This enzyme belongs to the family of lyases, specifically carbon-sulfur lyases. The systematic name of this enzyme class is S-adenosyl-L-methionine methylthioadenosine-lyase(1-aminocyclopropane-1-carboxylate-forming). Other names in common use include 1-aminocyclopropanecarboxylate synthase, 1-aminocyclopropane-1-carboxylic acid synthase, 1-aminocyclopropane-1-carboxylate synthetase, aminocyclopropanecarboxylic acid synthase, aminocyclopropanecarboxylate synthase, ACC synthase, and S-adenosyl-L-methionine methylthioadenosine-lyase. This enzyme participates in propanoate metabolism. It employs one cofactor, pyridoxal phosphate.
The reaction catalyzed by 1-aminocyclopropane-1-carboxylic acid synthase (ACS) is the committed and rate-limiting step in the biosynthesis of ethylene [20], a gaseous plant hormone that is responsible for the initiation of fruit ripening, shoot and root growth and differentiation, leaf and fruit abscission, flower opening, and flower and leaf senescence. (source) It is a pyridoxal phosphate (PLP) dependent gamma-elimination (?).
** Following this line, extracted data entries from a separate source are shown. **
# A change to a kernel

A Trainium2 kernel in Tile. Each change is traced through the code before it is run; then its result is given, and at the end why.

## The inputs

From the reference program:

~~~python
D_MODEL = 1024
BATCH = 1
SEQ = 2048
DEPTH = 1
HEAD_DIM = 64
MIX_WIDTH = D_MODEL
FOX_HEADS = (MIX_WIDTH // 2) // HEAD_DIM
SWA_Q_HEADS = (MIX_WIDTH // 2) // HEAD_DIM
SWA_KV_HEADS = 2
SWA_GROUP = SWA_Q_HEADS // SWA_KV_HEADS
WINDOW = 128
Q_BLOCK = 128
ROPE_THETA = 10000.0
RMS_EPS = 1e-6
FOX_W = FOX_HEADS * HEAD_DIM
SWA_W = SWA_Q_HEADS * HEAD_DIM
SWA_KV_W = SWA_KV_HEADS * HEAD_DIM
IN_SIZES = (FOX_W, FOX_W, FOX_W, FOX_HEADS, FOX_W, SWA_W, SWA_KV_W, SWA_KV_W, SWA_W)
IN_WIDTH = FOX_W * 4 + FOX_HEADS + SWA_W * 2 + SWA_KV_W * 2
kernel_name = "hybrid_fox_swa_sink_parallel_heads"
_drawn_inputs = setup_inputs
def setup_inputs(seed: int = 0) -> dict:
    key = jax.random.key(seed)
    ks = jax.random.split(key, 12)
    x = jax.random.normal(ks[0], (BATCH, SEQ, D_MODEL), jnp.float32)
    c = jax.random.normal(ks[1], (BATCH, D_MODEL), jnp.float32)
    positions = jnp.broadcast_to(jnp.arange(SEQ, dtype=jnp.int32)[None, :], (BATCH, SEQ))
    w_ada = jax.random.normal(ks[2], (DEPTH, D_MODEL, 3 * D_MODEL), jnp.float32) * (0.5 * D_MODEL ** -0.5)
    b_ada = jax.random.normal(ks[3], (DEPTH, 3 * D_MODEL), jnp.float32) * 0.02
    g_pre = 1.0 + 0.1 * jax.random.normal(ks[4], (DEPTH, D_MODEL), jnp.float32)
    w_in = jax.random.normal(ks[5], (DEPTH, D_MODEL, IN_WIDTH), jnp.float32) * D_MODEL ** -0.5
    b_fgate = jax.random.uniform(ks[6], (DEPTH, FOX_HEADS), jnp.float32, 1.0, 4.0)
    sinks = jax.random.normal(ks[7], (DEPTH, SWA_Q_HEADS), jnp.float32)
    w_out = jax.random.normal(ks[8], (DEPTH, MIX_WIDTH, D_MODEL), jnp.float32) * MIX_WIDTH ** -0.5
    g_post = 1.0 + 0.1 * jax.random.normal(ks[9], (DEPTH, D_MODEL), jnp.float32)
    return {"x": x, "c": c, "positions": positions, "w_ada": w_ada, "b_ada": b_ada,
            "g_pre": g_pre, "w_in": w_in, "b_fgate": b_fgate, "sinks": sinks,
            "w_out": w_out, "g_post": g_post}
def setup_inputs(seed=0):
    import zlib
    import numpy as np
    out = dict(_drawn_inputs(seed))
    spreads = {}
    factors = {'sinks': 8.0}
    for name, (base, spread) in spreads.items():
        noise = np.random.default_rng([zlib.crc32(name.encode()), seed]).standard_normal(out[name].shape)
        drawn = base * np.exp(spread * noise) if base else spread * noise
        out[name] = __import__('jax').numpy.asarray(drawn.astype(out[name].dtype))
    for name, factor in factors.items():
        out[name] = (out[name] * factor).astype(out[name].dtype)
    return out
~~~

In the gamma elimination, PLP acts as a sink twice (absorbing electrons from two deprotonations). [4] [5]
Proposed steps of the reaction mechanism:
The aldehyde of coenzyme PLP reacts to form an imine (Schiff base) linkage with the catalytic domain lysine (278) residue of ACS.
An imine exchange occurs, and the amine nitrogen of the substrate, S-Adenosyl methionine, replaces Lys (278) in the imine linkage. (Stabilized by H bonding).
PLP acts as an 'electron sink' absorbing delocalized electron density during the reaction intermediates (countering the excess electron density on the deprotonated a-carbon). PLP facilitates the enzyme activity, increasing the acidity of the alpha carbon by stabilizing the conjugate base. The PLP-stabilized carbanion intermediate formed is the quinonoid intermediate.
PLP and Tyrosine stabilize negative charges during deprotonation. Tyrosine attacks the sulfur bound carbon, allowing S(CH3)(Ado) to leave, and during ring formation, Tyrosine leaves.
ACC synthase reaches optimal activity in conditions of pH 8.5 and with Km = 20 um relative to its substrate, SAM.
ACC Synthase and ethylene biosynthesis are regulated by a whole host of stimuli. Stresses such as wounding, noxious chemicals, auxin, flooding, and indole-3-acetic acid (IAA) promote ethylene synthesis, creating a positive feedback cycle with ACC synthase, up-regulating its activity.
However, it is also inhibited by a number of compounds as well. S-Adenosylethionine can bind as a substrate for ACC synthase (with higher affinity than SAM) and therefore inhibit any reaction with SAM. ACC Synthase is also competitively inhibited by aminoethoxyvinylglycine (AVG) and aminooxyacetic acid (AOA), inhibitors to many pyridoxal phosphate-mediated enzymic reactions. They are natural toxins that cause slow binding inhibition by interfering with the coenzyme pyridoxal phosphate. ACC synthase activity is also inhibited by intermediates of the activated methyl cycle and the methionine-recycling pathway: 5′-methylthioadenosine, α-keto-γ-methylthiobutyric acid, and S-adenosylhomocysteine. [8] [9] [10]
ACC Synthase is 450-516 amino acid long sequence depending on the species of plant from which it is extracted. Though it is comparable in the species in which it is found, its COOH terminal domain is more variable, leading to differences such as oligomerization. The COOH terminal domain is responsible for oligomerization. In most ACC Synthase producing cells, ACC Synthase exists as a dimer. However, in some we find a monomer ("which is more active and efficient [than its dimer counterpart"). [11]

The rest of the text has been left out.